--- The problem ---
Give back the entries verbatim.

(Source data)
BEGIN

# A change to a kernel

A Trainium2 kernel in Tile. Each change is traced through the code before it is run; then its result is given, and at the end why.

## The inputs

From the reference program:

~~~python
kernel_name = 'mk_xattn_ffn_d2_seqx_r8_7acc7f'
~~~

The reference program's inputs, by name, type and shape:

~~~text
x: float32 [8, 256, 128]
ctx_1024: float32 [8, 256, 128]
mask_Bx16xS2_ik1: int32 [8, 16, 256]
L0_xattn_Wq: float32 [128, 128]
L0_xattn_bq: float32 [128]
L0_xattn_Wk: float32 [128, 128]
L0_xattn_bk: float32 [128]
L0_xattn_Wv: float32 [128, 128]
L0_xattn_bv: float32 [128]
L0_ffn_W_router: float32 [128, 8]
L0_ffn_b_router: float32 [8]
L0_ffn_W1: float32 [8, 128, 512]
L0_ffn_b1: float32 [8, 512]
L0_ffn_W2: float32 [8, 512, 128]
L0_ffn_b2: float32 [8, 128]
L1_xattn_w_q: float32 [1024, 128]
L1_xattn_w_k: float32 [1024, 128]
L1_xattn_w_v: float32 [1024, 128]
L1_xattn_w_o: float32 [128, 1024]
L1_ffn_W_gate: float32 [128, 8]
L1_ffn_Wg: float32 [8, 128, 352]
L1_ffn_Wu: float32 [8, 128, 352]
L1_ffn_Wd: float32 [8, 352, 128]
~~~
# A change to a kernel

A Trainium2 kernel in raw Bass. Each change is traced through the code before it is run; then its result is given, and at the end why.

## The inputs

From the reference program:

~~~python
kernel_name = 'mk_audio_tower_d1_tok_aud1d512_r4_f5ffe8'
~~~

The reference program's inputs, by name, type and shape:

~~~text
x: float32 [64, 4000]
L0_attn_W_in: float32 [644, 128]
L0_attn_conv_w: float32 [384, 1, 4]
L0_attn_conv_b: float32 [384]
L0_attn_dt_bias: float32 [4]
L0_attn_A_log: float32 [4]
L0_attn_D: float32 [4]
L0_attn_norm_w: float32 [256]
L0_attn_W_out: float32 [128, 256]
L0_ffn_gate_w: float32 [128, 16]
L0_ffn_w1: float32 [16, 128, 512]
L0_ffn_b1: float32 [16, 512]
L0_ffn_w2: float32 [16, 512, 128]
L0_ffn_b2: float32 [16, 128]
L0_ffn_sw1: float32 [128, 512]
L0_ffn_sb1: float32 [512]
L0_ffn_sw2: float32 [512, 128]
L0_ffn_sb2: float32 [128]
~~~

END

--- Exercise answer ---
# A change to a kernel

A Trainium2 kernel in Tile. Each change is traced through the code before it is run; then its result is given, and at the end why.

## The inputs

From the reference program:

~~~python
kernel_name = 'mk_xattn_ffn_d2_seqx_r8_7acc7f'
~~~

The reference program's inputs, by name, type and shape:

~~~text
x: float32 [8, 256, 128]
ctx_1024: float32 [8, 256, 128]
mask_Bx16xS2_ik1: int32 [8, 16, 256]
L0_xattn_Wq: float32 [128, 128]
L0_xattn_bq: float32 [128]
L0_xattn_Wk: float32 [128, 128]
L0_xattn_bk: float32 [128]
L0_xattn_Wv: float32 [128, 128]
L0_xattn_bv: float32 [128]
L0_ffn_W_router: float32 [128, 8]
L0_ffn_b_router: float32 [8]
L0_ffn_W1: float32 [8, 128, 512]
L0_ffn_b1: float32 [8, 512]
L0_ffn_W2: float32 [8, 512, 128]
L0_ffn_b2: float32 [8, 128]
L1_xattn_w_q: float32 [1024, 128]
L1_xattn_w_k: float32 [1024, 128]
L1_xattn_w_v: float32 [1024, 128]
L1_xattn_w_o: float32 [128, 1024]
L1_ffn_W_gate: float32 [128, 8]
L1_ffn_Wg: float32 [8, 128, 352]
L1_ffn_Wu: float32 [8, 128, 352]
L1_ffn_Wd: float32 [8, 352, 128]
~~~
# A change to a kernel

A Trainium2 kernel in raw Bass. Each change is traced through the code before it is run; then its result is given, and at the end why.

## The inputs

From the reference program:

~~~python
kernel_name = 'mk_audio_tower_d1_tok_aud1d512_r4_f5ffe8'
~~~

The reference program's inputs, by name, type and shape:

~~~text
x: float32 [64, 4000]
L0_attn_W_in: float32 [644, 128]
L0_attn_conv_w: float32 [384, 1, 4]
L0_attn_conv_b: float32 [384]
L0_attn_dt_bias: float32 [4]
L0_attn_A_log: float32 [4]
L0_attn_D: float32 [4]
L0_attn_norm_w: float32 [256]
L0_attn_W_out: float32 [128, 256]
L0_ffn_gate_w: float32 [128, 16]
L0_ffn_w1: float32 [16, 128, 512]
L0_ffn_b1: float32 [16, 512]
L0_ffn_w2: float32 [16, 512, 128]
L0_ffn_b2: float32 [16, 128]
L0_ffn_sw1: float32 [128, 512]
L0_ffn_sb1: float32 [512]
L0_ffn_sw2: float32 [512, 128]
L0_ffn_sb2: float32 [128]
~~~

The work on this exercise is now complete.